* [ACTION ITEM]:
If a line in the records below includes the word "start", count it, then give the total and nothing else.

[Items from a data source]
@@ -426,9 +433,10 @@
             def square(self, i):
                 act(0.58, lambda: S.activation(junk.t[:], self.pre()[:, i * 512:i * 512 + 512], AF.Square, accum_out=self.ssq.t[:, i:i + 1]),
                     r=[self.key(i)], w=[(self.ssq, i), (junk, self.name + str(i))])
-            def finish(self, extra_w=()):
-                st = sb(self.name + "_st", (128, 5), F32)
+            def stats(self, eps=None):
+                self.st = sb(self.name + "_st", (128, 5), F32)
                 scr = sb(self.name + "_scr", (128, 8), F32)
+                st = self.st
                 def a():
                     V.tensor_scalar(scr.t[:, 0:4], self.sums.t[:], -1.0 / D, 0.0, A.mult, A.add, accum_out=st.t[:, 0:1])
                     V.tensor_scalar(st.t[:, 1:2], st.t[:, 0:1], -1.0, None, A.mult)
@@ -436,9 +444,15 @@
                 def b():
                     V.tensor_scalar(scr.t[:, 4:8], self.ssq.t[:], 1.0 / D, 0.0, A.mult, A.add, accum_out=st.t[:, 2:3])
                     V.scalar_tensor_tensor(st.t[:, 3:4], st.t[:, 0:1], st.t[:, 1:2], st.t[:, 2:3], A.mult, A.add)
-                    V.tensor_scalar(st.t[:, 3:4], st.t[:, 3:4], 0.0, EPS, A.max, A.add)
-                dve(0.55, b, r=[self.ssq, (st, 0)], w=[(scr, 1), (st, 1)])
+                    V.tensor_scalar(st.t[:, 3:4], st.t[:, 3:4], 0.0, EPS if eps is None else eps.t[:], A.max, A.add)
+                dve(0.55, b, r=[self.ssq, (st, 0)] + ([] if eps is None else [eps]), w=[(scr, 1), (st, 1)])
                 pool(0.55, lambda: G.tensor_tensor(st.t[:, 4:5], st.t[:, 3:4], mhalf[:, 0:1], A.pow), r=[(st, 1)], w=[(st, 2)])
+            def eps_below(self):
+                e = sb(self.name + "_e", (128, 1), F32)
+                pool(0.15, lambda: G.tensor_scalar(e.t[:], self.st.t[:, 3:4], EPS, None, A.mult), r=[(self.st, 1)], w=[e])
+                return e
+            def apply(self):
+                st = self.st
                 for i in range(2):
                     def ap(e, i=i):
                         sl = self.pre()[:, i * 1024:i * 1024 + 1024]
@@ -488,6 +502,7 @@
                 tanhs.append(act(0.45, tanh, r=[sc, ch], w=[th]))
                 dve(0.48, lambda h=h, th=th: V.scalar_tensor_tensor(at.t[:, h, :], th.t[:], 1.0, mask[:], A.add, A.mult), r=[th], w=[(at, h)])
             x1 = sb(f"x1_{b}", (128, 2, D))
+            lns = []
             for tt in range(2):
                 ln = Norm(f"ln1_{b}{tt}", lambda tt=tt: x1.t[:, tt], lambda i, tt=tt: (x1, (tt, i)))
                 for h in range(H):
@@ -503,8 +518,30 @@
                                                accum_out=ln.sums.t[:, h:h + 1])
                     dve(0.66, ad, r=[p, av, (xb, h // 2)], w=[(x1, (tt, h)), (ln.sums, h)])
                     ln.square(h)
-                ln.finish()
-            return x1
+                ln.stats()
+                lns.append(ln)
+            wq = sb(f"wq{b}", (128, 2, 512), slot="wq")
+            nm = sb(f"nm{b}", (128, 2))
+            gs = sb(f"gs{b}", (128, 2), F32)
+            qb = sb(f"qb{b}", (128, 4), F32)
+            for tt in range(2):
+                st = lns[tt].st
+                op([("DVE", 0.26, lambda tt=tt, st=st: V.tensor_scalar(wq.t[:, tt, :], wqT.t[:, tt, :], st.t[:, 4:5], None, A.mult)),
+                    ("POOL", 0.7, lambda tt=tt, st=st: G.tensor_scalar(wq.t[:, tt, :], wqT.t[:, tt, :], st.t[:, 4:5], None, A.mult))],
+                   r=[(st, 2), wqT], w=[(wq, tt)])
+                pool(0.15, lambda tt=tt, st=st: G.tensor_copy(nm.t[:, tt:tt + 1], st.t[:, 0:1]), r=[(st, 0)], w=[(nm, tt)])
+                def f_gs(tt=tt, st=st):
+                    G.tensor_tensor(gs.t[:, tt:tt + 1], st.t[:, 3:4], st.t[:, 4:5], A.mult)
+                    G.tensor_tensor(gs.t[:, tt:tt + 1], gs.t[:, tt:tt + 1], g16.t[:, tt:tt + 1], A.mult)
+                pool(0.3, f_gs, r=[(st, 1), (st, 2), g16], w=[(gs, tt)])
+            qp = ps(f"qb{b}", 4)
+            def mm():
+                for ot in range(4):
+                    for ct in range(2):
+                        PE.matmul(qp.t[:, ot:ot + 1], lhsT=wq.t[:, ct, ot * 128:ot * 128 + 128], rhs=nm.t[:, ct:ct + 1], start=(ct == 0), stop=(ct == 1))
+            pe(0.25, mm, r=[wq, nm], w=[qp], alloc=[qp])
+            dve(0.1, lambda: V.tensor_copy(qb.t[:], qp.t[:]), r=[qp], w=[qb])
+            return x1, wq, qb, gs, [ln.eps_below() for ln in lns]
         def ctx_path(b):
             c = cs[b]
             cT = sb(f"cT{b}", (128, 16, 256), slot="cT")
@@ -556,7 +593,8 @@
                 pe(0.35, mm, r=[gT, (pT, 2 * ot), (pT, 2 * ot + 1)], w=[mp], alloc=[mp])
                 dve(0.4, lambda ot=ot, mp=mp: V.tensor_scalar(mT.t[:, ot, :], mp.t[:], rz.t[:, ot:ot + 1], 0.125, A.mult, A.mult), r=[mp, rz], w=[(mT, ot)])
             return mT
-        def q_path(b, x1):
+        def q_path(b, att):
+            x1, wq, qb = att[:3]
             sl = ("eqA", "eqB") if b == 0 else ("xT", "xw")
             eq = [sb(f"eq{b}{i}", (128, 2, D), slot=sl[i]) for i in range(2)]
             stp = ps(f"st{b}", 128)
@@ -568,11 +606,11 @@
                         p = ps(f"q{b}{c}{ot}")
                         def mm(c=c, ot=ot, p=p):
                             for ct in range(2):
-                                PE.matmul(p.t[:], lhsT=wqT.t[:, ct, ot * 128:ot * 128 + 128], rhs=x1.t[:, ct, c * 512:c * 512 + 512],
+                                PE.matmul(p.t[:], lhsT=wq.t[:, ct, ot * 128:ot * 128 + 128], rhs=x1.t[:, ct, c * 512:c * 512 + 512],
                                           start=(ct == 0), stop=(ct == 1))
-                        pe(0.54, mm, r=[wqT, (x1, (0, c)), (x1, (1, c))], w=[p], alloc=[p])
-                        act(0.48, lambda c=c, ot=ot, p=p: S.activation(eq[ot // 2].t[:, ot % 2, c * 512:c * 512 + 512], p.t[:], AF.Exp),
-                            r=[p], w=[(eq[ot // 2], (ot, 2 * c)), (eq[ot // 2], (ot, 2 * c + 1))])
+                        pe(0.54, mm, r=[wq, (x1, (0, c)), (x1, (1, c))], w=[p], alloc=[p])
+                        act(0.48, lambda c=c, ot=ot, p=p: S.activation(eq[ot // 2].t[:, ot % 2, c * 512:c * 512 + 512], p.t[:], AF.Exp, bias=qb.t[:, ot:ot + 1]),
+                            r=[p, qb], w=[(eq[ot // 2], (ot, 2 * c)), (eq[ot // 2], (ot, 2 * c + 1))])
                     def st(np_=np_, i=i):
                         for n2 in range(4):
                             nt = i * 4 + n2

* [REPLY]:
2